U.S. SECURITIES AND EXCHANGE COMMISSION
Washington D.C. 20549
FORM 6-K
REPORT OF FOREIGN PRIVATE ISSUER PURSUANT TO RULE 13a-16 OR 15d-16 UNDER THE SECURITIES EXCHANGE ACT OF 1934
For the month of November, 2010
Commission File No.: 001-04192
(LOGO)
Terra Nova Royalty Corporation
(Translation of Registrant’s name into English)
Suite #1620 — 400 Burrard Street, Vancouver, British Columbia, Canada V6C 3A6
(Address of principal executive office)
Indicate by check mark whether the registrant files or will file annual reports under cover of Form 20-F or Form 40-F.
þ Form 20-F o Form 40-F
Indicate by check mark whether the registrant is submitting the Form 6-K in paper as permitted by Regulation S-T Rule 101(b)(1): o
Note: Regulation S-T Rule 101(b)(1) only permits the submission in paper of a Form 6-K if submitted solely to provide an attached annual report to security holders.
Indicate by check mark whether the registrant is submitting the Form 6-K in paper as permitted by Regulation S-T Rule 101(b)(7): o
Note: Regulation S-T Rule 101(b)(7) only permits the submission in paper of a Form 6-K if submitted to furnish a report or other document that the registrant foreign private issuer must furnish and make public under the laws of the jurisdiction in which the registrant is incorporated, domiciled or legally organized (the registrant’s “home country”), or under the rules of the home country exchange on which the registrant’s securities are traded, as long as the report or other document is not a press release, is not required to be and has not been distributed to the registrant’s security holders, and, if discussing a material event, has already been the subject of a Form 6-K submission or other Commission filing on EDGAR.
Indicate by check mark whether by furnishing the information contained in this Form, the registrant is also thereby furnishing the information to the Commission pursuant to Rule 12g3-2(b) under the Securities Exchange Act of 1934.
o Yes þ No
If “Yes” is marked, indicate below the file number assigned to the Registrant in connection with Rule 12g3-2(b): o
 
 

 

 


 

Form 51-102F3

Material Change Report

1.   REPORTING ISSUER
TERRA NOVA ROYALTY CORPORATION
Suite 1620, 400 Burrard Street
Vancouver, British Columbia, V6C 3A6
2.   DATE OF MATERIAL CHANGE
November 16, 2010
3.   NEWS RELEASE
On November 16, 2010, Terra Nova Royalty Corporation (“Terra Nova”) issued a news release through PR Newswire, which was also filed on SEDAR.

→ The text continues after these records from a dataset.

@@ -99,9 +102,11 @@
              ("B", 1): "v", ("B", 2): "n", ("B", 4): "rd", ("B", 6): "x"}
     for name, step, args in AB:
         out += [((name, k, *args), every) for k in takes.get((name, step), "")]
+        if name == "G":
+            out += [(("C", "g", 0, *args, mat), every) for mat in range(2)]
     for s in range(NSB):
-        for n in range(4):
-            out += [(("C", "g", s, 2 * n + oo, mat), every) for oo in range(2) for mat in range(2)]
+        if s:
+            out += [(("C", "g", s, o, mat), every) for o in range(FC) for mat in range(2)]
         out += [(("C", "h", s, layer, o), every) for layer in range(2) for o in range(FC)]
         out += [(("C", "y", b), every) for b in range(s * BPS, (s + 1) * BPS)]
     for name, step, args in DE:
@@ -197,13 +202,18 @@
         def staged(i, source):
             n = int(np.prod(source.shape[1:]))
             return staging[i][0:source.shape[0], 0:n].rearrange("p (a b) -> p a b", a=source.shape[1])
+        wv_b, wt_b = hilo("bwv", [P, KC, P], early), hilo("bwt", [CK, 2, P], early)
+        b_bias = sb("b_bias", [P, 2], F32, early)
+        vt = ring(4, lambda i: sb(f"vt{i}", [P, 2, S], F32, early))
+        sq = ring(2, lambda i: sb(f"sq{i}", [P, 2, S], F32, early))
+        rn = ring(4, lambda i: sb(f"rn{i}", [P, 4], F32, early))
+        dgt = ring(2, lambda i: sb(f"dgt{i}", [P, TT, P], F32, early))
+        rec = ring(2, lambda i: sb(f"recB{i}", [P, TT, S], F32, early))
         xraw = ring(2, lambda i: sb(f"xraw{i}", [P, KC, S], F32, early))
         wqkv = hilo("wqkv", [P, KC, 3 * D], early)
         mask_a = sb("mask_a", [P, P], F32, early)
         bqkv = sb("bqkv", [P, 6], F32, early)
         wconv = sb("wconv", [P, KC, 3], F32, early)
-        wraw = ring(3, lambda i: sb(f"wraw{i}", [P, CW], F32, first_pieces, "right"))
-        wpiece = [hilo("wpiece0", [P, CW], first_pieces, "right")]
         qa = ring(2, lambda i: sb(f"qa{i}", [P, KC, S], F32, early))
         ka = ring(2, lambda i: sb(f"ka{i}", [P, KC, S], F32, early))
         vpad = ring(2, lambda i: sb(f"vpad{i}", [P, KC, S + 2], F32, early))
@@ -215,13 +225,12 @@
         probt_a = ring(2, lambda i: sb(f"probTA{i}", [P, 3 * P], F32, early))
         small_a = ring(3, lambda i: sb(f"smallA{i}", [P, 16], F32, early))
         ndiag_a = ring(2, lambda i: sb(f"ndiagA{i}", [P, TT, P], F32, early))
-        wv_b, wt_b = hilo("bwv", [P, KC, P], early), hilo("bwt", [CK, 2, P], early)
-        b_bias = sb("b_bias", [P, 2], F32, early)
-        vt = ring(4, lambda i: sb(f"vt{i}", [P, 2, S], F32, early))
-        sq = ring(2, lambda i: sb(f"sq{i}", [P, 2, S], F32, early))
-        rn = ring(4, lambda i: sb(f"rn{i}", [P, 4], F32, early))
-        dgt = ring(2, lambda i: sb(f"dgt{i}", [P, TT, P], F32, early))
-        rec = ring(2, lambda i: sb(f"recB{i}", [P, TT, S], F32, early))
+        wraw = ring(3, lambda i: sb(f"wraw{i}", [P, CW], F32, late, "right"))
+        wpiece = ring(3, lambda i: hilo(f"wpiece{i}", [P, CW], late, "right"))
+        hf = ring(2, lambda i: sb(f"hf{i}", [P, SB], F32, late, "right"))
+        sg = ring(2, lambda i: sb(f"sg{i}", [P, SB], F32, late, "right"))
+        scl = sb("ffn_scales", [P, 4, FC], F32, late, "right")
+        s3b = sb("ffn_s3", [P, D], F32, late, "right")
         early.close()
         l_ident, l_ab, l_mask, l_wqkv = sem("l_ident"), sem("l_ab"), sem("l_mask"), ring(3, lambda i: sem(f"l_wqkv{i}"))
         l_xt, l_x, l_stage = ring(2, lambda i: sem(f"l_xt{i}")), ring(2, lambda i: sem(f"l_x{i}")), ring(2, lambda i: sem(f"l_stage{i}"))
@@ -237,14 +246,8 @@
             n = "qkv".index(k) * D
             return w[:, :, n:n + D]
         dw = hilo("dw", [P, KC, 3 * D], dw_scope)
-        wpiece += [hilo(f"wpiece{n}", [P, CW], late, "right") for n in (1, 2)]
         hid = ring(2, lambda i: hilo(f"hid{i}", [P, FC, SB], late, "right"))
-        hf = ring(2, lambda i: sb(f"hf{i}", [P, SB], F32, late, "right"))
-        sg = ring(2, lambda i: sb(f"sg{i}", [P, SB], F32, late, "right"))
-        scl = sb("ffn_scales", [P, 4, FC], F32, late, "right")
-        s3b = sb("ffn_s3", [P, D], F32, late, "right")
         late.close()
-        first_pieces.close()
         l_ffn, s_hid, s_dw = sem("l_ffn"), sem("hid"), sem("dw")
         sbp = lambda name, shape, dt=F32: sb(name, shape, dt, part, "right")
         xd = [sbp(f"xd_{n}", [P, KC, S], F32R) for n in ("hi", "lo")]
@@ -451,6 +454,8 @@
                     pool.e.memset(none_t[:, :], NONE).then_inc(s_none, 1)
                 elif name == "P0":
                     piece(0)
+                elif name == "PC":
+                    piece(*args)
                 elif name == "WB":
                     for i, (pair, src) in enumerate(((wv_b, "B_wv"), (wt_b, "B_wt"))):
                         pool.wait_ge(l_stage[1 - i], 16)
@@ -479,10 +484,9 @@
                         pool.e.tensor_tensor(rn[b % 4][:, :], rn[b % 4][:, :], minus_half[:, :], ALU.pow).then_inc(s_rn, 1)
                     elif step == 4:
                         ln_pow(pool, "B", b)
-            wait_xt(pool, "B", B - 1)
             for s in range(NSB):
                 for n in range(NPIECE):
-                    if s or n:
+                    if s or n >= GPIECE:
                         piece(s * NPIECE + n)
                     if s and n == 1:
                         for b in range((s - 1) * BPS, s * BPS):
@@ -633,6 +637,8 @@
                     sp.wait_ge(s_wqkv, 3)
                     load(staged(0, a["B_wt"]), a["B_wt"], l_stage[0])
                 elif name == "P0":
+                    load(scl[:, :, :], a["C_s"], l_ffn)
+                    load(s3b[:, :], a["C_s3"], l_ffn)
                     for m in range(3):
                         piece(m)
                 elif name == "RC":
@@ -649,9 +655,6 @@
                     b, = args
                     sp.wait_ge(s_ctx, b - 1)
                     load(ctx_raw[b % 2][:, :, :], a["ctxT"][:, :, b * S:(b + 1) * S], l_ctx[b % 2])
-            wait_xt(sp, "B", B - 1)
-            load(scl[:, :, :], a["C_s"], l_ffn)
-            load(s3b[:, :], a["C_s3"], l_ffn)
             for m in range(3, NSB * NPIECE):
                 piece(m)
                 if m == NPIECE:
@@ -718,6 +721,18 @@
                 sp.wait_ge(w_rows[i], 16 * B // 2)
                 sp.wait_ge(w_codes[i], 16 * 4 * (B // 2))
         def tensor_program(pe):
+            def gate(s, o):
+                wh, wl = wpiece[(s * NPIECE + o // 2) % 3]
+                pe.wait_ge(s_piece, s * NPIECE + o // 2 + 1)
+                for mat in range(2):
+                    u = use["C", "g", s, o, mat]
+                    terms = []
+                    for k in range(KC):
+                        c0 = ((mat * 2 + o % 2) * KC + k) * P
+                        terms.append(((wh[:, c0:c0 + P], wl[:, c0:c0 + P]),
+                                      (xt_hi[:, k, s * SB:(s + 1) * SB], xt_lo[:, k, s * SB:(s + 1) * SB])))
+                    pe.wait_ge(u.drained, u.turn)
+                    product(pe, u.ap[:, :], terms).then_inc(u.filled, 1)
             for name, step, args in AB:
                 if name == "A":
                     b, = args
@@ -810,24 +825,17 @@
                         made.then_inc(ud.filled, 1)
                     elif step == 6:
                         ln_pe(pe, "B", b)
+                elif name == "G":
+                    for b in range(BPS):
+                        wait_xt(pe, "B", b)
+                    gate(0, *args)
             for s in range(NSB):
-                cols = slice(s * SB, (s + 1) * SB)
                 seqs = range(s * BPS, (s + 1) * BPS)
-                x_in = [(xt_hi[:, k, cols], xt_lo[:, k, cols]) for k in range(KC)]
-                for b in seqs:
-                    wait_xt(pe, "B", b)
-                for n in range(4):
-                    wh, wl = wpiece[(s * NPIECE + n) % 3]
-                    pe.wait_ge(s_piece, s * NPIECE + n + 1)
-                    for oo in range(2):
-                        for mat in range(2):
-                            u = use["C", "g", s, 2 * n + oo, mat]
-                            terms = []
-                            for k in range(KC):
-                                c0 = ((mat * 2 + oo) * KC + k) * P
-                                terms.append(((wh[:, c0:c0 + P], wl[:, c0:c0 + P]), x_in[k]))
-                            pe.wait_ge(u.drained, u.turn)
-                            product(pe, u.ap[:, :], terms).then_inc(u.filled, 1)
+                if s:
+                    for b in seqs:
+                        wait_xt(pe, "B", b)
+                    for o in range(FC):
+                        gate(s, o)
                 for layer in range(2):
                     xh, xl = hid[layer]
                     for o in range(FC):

4.   Summary of Material Change
Terra Nova announced that it successfully completed its tender offer to acquire all of the class A common  shares of Mass Financial Corp. (“Mass”) through a wholly-owned subsidiary (the “Offer”). The Offer expired at 11:59 p.m. Eastern Time on November 8, 2010. Pursuant to the Offer, Terra Nova acquired approximately 93% of the outstanding class A common Shares of Mass, excluding Mass shares already held by Terra Nova.
5.   Full Description of Material Change
Terra Nova announced that it successfully completed the Offer. The Offer expired at 11:59 p.m. Eastern Time on November 8, 2010. Pursuant to the Offer, Terra Nova acquired approximately 93% of the outstanding class A common Shares of Mass, excluding Mass shares already held by Terra Nova.
Terra Nova currently plans to complete its acquisition of Mass by effecting a compulsory acquisition of the Mass shares not tendered under the Offer and/or subsequently causing the amalgamation of Mass with a wholly-owned subsidiary of Terra Nova.
For further information, please refer to Terra Nova’s news release dated November 16, 2010, a copy of which is attached as Appendix “A” hereto.
6.   RELIANCE ON SUBSECTION 7.1(2) OR (3) OF NATIONAL INSTRUMENT 51-102
Not applicable.
7.   OMITTED INFORMATION
No significant facts otherwise required to be disclosed in this report have been omitted.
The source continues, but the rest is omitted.